A change in the Sun or a nearby supernova would force us to abandon the open surfaces of the Earth and any other inhabited worlds ‘for the duration of the emergency’ in order to survive. The technology required to keep large numbers of people alive underground or on the sea-bed for years or decades would be very high indeed, and on Earth fighting around the available shelters might well be so fierce that no-one would survive. Self-sustaining settlements in space, or on the Moon, Mars or the asteroids, will have to be fully shielded against the existing primary cosmic radiation and would therefore be virtually safe from the radiation flux of a supernova, though decontamination procedures would be needed for incoming personnel and materials during and after the supernova phase.
While the possible magnitude of change in our Sun is uncertain, the supernova event is only a matter of time. Some future society will experience it, and the prospects for a low-technology one on Earth’s open surface do not appeal. There is, however, a worse possibility, which is likely in the still shorter term.

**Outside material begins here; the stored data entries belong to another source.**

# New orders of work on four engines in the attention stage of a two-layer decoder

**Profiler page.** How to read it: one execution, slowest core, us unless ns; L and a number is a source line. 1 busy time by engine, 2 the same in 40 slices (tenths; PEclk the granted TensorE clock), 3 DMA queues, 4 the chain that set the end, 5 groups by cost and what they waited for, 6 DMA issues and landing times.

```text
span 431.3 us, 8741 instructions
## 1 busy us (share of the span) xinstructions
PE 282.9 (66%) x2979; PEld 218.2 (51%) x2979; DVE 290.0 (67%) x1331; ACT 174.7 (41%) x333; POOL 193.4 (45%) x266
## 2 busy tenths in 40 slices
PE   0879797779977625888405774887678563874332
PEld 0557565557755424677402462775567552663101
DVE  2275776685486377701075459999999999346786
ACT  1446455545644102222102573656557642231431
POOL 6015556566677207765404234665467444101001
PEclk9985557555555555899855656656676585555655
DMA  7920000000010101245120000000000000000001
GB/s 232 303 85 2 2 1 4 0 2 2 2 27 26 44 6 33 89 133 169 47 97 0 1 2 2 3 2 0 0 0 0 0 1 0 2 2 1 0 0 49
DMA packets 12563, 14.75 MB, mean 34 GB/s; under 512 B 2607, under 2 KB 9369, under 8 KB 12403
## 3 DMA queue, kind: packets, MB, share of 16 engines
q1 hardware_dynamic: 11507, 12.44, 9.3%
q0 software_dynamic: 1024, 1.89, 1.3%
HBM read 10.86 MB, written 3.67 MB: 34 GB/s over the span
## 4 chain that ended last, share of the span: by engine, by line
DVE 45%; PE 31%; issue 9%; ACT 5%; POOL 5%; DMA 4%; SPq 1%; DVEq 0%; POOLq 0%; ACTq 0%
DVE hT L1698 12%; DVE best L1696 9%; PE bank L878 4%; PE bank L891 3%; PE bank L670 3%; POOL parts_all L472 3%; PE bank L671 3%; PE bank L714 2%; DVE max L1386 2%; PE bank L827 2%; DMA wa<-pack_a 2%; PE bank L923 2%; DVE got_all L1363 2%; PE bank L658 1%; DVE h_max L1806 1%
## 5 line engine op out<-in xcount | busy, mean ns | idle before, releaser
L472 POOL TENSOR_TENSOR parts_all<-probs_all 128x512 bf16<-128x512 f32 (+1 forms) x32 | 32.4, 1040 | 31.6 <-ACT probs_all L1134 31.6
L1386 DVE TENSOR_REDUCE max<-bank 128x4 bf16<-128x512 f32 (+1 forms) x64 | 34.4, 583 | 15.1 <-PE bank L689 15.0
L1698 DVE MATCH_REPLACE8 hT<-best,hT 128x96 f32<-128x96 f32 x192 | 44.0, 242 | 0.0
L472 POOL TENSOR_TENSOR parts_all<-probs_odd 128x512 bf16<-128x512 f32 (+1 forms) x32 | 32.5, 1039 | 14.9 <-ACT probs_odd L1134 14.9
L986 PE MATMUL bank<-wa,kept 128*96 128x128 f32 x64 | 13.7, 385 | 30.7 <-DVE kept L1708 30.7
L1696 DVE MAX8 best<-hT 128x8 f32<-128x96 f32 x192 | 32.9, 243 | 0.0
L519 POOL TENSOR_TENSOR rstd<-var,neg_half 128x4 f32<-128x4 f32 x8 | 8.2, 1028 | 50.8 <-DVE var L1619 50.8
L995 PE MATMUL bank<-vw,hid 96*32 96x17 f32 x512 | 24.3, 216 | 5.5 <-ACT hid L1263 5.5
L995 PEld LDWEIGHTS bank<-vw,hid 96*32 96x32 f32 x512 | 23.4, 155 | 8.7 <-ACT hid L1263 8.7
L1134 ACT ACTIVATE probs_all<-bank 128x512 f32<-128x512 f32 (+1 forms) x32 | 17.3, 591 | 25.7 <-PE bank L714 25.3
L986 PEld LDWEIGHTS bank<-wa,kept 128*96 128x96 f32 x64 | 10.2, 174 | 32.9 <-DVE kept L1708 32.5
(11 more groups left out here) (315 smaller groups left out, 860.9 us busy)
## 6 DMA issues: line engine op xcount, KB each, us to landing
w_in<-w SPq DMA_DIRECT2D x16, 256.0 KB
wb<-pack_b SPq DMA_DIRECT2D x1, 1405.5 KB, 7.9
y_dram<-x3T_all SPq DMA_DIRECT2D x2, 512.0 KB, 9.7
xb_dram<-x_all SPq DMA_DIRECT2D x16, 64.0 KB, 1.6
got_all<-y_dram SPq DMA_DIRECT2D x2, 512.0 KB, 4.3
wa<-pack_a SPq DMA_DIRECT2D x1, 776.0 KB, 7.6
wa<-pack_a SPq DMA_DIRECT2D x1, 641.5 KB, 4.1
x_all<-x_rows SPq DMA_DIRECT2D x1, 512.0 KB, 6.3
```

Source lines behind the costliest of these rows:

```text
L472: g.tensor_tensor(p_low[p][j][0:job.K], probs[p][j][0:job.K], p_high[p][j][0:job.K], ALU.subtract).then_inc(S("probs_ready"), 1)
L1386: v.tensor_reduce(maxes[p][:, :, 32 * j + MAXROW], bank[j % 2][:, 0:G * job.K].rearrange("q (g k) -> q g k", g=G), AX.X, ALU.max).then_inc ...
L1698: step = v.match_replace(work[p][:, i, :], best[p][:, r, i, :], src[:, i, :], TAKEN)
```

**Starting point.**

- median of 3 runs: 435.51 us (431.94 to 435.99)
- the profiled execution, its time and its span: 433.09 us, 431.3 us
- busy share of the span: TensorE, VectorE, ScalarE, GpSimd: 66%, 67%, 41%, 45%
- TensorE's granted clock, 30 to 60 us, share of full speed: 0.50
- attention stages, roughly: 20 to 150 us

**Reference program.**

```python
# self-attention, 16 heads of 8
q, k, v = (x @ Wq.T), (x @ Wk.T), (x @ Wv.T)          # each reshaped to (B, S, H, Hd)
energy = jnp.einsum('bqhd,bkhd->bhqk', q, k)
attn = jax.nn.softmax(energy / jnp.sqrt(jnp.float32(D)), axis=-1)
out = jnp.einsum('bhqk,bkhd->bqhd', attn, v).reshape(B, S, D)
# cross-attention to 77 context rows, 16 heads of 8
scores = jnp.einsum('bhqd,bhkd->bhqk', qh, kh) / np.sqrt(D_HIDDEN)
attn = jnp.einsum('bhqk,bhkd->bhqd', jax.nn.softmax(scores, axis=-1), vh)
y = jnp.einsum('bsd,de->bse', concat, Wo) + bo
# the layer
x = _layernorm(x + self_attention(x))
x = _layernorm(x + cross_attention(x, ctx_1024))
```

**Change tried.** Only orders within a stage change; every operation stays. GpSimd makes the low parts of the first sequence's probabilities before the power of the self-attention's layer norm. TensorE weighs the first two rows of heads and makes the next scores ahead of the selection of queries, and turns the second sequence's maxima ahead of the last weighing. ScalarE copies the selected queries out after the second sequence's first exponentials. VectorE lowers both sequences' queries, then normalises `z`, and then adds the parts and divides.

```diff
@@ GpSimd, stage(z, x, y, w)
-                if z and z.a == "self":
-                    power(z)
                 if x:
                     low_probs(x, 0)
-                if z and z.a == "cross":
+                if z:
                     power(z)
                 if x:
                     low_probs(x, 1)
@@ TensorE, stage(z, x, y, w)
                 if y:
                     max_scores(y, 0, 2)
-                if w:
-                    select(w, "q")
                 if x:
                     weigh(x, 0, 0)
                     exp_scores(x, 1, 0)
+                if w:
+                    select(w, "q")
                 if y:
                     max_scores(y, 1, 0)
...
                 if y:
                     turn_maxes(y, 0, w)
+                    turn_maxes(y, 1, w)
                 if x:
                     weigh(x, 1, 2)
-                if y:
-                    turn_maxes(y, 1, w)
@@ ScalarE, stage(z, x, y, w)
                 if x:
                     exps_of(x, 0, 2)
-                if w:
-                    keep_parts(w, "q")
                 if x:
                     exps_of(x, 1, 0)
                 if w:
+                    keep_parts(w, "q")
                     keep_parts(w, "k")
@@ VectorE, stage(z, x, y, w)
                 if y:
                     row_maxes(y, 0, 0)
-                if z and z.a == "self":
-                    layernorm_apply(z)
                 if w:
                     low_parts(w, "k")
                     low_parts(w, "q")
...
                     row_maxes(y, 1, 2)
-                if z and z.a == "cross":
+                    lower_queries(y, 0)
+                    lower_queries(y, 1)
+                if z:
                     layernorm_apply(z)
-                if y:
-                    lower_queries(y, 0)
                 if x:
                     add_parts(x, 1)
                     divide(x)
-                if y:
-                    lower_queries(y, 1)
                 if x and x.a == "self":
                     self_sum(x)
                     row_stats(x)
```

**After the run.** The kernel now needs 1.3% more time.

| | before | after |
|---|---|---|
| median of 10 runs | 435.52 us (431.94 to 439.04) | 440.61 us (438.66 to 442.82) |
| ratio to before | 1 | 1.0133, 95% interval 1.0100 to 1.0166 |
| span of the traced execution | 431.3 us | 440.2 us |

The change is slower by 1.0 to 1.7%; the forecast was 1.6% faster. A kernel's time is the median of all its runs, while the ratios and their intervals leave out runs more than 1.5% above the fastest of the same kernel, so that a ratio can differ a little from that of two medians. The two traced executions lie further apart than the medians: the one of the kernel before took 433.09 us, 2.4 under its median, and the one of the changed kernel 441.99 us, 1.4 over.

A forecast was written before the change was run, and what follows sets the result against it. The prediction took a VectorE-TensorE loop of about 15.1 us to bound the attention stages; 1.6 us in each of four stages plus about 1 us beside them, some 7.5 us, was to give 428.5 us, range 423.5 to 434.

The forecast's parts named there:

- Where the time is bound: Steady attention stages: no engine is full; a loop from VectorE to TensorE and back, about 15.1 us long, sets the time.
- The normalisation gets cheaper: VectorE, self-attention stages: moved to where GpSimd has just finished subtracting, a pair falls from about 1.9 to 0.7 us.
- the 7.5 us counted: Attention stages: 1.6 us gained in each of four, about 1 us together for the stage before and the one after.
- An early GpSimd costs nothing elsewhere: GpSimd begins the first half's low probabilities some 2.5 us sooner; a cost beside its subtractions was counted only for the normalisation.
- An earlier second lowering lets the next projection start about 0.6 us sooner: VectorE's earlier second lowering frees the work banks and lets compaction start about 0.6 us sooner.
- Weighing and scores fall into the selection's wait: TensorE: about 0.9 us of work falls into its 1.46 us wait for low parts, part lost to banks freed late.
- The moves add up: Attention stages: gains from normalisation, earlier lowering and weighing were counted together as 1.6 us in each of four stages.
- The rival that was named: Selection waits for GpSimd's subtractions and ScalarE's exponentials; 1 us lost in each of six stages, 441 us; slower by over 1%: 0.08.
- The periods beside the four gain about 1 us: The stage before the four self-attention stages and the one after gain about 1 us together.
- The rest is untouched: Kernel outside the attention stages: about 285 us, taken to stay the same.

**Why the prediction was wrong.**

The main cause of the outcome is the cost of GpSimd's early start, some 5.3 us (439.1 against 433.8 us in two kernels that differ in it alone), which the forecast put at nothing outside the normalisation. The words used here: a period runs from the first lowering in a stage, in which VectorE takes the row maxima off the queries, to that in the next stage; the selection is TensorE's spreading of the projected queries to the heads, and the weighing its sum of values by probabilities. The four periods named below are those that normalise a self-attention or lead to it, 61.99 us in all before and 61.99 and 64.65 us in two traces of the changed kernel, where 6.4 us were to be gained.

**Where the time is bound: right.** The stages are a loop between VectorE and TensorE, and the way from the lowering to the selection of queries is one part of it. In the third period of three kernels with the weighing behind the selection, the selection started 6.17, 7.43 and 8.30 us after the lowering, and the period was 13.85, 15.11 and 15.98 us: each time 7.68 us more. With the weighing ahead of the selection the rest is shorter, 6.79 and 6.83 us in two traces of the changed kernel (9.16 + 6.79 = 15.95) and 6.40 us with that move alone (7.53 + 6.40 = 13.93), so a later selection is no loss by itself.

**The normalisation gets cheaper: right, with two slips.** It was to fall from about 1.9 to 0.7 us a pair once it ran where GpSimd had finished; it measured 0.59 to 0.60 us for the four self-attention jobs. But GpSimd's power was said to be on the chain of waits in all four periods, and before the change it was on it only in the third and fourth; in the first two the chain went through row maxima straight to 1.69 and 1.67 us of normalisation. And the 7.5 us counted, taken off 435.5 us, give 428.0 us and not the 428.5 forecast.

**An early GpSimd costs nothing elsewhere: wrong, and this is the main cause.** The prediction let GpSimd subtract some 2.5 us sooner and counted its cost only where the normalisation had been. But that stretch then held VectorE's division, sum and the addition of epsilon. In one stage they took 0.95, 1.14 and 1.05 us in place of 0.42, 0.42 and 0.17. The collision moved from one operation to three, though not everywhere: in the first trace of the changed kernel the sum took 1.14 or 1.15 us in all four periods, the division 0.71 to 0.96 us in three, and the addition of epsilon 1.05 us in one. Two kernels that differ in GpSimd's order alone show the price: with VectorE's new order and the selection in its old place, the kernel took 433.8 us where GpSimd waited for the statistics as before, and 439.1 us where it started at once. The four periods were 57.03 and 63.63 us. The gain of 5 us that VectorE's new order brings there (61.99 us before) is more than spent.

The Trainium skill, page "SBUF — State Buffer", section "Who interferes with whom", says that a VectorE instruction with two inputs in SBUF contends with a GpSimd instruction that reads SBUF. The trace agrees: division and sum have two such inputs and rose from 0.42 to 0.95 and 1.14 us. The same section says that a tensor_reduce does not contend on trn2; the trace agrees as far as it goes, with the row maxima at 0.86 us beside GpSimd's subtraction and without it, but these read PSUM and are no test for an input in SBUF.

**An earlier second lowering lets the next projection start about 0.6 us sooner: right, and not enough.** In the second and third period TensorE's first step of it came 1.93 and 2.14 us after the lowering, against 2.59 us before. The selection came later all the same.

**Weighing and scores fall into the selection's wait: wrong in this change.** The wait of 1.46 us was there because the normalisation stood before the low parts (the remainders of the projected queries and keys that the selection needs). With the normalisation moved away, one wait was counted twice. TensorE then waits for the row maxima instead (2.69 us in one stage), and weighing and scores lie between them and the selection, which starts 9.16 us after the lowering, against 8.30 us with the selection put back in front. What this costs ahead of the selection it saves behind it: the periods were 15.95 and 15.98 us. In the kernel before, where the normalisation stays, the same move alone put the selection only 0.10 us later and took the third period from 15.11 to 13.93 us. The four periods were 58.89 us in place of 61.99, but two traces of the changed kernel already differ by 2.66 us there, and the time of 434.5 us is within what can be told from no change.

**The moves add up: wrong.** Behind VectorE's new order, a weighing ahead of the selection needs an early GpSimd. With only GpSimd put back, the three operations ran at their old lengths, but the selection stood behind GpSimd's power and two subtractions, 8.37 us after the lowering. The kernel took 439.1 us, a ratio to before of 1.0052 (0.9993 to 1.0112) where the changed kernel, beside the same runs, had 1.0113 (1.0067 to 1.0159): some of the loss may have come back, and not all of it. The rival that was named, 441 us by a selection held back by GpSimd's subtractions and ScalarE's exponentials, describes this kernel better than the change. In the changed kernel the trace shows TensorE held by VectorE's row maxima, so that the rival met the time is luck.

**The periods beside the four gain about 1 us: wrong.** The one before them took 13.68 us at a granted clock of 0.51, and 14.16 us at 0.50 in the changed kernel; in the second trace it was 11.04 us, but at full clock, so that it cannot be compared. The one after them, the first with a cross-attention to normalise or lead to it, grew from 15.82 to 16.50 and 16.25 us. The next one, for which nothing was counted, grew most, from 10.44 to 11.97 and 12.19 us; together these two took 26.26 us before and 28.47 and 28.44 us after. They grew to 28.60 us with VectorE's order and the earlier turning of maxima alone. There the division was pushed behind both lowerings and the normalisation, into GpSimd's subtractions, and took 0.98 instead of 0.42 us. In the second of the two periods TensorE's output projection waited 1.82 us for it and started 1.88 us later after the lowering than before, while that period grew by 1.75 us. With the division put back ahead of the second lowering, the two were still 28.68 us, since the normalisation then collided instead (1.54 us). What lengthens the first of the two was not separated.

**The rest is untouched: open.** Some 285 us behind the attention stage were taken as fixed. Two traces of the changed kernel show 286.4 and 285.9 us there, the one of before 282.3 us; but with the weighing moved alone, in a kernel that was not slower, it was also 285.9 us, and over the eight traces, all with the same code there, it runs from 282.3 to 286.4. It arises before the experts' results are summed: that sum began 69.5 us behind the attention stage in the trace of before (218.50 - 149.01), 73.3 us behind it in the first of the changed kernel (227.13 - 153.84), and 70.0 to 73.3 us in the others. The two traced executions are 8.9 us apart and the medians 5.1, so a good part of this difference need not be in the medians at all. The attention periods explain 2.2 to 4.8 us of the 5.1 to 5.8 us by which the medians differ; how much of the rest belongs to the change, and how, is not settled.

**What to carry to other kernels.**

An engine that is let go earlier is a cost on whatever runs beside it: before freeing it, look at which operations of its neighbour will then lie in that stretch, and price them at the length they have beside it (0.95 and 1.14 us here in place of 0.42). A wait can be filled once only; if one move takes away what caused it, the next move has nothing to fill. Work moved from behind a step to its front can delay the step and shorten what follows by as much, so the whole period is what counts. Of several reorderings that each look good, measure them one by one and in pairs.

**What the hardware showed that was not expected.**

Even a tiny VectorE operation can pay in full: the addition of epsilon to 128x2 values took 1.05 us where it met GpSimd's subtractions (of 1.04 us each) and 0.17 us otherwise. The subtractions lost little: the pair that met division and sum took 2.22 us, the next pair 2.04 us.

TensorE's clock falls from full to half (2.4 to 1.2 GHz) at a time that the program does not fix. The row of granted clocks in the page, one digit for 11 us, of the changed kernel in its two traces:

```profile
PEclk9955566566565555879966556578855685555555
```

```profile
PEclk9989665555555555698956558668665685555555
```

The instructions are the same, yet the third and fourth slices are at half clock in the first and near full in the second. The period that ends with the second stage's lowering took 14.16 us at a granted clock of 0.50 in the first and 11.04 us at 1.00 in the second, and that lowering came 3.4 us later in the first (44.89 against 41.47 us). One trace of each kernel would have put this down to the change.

Giant Meteor or Comet Impact (heading 6) is a danger which has become apparent over the last 30 years. In the early 1960’s it could still be argued that the craters on the Moon were volcanic in origin, since the Earth showed few signs of similar bombardment. The argument was weakened when the first successful Mars flyby showed a surface intermediate between ours and the Moon’s – cratered, but showing extensive weathering. From later Mars missions, the Moon landings and Mercury flybys, the mapping of Venus, and the Voyager missions to Jupiter, Saturn, Uranus and Neptune, we now know that the Solar System was subjected to an intense bombardment in the final stages of its formation, and many individual impacts have occurred since. By the mid-1970’s, over 200 impact features had been identified on Earth’s surface;10 then came the evidence of a really big impact, probably one of a series, coinciding with the extinction of the dinosaurs and many other species. The growing evidence for waves of impacts suggests that in many of the ‘megadeaths’ comets rather than asteroids may have been responsible. A catastrophe of that kind would at least give decades or more of warning, as the skies filled with spectacular comets: but a single comet or asteroid approaching Earth at present might not be detected until scant minutes before impact – if at all.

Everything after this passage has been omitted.